Reproducible Xid 31 error

CPU: Ryzen 5800X
MB: X570 chipset
GPU: GTX 1660 Ti

OS: Fedora 36/Linux 5.19.4/X.org/NVIDIA 515.65.01/XFCE 4 without compositing

Steps to reproduce:

  1. Open Google Chrome
  2. Switch to Linux console (Ctrl + Alt + F2), switch between them for a while (Alt + F2/F3/F4/etc)
  3. Return to X.org (Alt + F1/F7)

Result:

NVRM: GPU at PCI:0000:08:00: GPU-UID
NVRM: Xid (PCI:0000:08:00): 31, pid=169800, name=chrome, Ch 00000023, intr 00000000. MMU Fault: ENGINE CE0 HUBCLIENT_HSCE0 faulted @ 0x0_0abe0000. Fault is of type FAULT_PTE ACCESS_TYPE_VIRT_READ
NVRM: Xid (PCI:0000:08:00): 31, pid=174421, name=chrome, Ch 00000023, intr 00000000. MMU Fault: ENGINE CE0 HUBCLIENT_HSCE0 faulted @ 0x0_0abe0000. Fault is of type FAULT_PTE ACCESS_TYPE_VIRT_READ

Nothing breaks as a result of this error but I’d love not to get it anyways.

P.S. Mozilla Firefox is also running. Not sure if they are both needed to trigger the bug.

I have filed a bug 3785853 internally for tracking purpose.
Shall try for local repro and will get back to you in required addition information.

Hi birdie.

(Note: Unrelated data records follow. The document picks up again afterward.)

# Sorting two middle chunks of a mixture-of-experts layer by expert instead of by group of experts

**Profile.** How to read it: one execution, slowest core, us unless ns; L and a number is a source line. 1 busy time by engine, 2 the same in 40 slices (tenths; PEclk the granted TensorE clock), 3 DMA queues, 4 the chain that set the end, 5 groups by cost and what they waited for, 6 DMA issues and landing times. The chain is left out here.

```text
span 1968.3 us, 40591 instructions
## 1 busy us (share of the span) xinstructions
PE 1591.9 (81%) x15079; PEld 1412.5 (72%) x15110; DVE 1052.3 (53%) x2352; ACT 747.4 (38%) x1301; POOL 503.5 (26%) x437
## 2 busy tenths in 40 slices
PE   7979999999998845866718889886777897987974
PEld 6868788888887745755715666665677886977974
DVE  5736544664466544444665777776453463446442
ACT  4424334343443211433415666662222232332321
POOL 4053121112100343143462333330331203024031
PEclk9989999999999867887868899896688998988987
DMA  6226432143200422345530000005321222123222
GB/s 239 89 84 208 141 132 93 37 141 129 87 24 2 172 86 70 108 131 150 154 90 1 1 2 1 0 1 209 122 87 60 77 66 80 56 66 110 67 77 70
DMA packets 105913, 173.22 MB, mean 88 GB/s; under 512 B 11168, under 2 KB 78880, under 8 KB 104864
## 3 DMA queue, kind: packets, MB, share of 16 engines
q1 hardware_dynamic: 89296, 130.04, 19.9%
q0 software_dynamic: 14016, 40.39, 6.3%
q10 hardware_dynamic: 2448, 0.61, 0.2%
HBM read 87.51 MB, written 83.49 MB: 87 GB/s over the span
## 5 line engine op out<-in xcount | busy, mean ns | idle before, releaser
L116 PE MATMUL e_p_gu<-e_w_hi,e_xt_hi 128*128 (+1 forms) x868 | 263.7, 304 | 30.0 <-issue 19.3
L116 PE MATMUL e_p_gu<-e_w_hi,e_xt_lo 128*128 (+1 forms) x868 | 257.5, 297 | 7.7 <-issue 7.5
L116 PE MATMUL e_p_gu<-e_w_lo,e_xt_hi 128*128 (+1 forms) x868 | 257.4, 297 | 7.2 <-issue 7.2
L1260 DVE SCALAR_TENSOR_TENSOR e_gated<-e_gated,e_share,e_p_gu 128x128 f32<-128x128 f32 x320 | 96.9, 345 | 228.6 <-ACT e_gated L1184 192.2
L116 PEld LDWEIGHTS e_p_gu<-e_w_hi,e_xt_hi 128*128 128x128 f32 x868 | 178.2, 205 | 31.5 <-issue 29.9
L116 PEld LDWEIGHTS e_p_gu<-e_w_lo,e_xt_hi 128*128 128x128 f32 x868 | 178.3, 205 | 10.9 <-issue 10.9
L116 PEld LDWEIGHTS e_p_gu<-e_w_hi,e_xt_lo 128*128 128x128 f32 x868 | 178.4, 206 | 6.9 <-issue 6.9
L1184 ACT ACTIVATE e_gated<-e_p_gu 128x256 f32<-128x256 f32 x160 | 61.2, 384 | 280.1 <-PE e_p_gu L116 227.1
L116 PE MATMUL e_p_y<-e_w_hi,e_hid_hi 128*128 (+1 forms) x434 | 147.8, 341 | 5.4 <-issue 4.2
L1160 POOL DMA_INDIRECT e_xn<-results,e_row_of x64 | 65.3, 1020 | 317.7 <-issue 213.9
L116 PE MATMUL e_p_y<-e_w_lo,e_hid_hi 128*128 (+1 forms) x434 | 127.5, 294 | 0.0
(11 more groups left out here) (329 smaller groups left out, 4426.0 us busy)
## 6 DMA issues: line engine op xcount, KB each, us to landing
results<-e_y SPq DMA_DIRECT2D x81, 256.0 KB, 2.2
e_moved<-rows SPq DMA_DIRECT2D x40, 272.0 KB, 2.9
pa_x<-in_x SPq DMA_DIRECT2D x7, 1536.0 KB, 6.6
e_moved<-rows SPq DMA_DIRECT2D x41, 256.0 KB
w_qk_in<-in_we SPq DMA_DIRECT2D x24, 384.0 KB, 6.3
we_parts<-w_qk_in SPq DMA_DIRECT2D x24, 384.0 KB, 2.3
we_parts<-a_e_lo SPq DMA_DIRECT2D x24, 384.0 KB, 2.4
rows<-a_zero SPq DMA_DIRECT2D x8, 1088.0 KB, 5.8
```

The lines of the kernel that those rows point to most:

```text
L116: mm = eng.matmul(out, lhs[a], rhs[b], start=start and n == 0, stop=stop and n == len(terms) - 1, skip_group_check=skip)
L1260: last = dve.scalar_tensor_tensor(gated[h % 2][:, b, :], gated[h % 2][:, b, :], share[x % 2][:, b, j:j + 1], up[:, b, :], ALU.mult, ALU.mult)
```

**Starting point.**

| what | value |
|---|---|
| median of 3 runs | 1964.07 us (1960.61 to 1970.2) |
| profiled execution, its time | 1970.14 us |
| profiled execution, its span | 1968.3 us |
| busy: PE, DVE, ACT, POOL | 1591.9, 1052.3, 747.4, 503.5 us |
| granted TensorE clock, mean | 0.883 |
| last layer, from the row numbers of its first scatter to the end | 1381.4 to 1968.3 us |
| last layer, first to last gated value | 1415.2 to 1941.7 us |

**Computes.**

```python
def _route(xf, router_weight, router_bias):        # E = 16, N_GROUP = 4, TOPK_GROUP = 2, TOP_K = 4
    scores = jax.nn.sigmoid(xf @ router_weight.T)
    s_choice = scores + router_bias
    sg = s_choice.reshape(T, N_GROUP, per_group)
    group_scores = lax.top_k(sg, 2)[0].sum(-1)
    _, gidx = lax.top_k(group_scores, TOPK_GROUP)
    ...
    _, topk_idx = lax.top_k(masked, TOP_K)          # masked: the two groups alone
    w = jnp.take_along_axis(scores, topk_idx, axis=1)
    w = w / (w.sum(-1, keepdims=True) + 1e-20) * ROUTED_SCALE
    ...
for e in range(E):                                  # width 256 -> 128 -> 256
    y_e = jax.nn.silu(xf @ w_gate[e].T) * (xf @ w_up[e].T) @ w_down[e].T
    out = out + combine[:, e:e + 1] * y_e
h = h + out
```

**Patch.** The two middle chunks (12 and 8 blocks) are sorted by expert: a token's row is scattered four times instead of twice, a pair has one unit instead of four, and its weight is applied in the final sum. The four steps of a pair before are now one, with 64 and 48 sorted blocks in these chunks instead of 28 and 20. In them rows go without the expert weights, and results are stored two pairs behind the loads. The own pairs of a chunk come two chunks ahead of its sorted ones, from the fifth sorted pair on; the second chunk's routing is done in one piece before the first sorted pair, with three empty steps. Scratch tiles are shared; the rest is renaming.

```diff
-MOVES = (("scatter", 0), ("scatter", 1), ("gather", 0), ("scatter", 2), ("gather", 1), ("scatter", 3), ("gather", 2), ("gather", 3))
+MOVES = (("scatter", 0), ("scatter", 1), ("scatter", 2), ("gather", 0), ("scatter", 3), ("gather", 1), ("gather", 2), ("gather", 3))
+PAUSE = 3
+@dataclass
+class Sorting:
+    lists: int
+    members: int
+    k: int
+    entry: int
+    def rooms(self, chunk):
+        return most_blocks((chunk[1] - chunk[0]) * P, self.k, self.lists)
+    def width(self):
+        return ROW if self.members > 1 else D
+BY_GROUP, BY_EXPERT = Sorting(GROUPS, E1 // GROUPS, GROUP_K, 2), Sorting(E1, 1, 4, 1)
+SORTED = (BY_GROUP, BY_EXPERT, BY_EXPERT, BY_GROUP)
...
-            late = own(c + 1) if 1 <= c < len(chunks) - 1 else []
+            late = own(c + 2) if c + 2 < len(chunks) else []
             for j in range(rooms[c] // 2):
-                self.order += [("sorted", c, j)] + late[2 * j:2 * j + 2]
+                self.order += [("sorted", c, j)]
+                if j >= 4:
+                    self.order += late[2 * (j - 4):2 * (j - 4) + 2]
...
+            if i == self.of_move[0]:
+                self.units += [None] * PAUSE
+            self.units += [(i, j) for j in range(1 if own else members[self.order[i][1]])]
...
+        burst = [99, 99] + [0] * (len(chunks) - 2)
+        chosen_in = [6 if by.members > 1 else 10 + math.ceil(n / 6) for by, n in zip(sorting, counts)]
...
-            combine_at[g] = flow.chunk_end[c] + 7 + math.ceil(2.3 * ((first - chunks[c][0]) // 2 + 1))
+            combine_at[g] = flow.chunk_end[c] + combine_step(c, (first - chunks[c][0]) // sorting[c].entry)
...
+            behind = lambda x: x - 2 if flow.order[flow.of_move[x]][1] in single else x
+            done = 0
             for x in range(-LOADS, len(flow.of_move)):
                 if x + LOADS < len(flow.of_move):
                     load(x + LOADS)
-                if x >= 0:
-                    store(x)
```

Can you please attach a bug report log? Also, what specific versions of Chrome and Firefox are you running?

nvidia-bug-report.log.bz2 (445.0 KB)

Firefox 104.0.2 (Official build)
Chrome Version 105.0.5195.102 (Official Build) (64-bit)

There’s an extra thing I’ve noticed.

After switching from console back to X.org, WebGL in Google Chrome crashes, e.g. this demo.

It looks like the NVreg_PreserveVideoMemoryAllocations setting is disabled, which is currently expected to result in errors in Chrome and Firefox when VT switching. Can you please try enabling vidmem preservation and trying again?

I know it seems counterintuitive, but having working vidmem preservation for suspend & resume allows the driver to use a lighter-weight mechanism for VT switching too.

1 Like

I’ll try this, thanks. Will report back if it’s helped or not. I presume it’s an option for the kernel module and it must be NVreg_PreserveVideoMemoryAllocations=1?

Also it looks like this option must be enabled by default, why it’s not?

It’s an nvidia.ko option. You can set it via a file in /etc/modprobe.d with

options nvidia NVreg_PreserveVideoMemoryAllocations=1

or (I think) by setting nvidia.NVreg_PreserveVideoMemoryAllocations=1 on the kernel command line.

It’s not enabled by default because it requires S3 suspend & resume to go through the nvidia-sleep.sh script. That works if the nvidia-suspend, nvidia-resume, and nvidia-hibernate systemd units are installed and enabled and the system is suspended through systemd, but not all Linux distributions use systemd and enabling vidmem preservation by default on those would cause suspend to fail and be perceived as a regression.

Distributions that install the driver through a package are in a better position to ensure that the appropriate systemd units are enabled and can be more confident about enabling it by default. Looking at your bug report log, it does look like the systemd units are already enabled and activating during suspend, so enabling NVreg_PreserveVideoMemoryAllocations=1 should work fine.

1 Like

On a first attempt the error is gone but WebGL demos in Google Chrome still crash.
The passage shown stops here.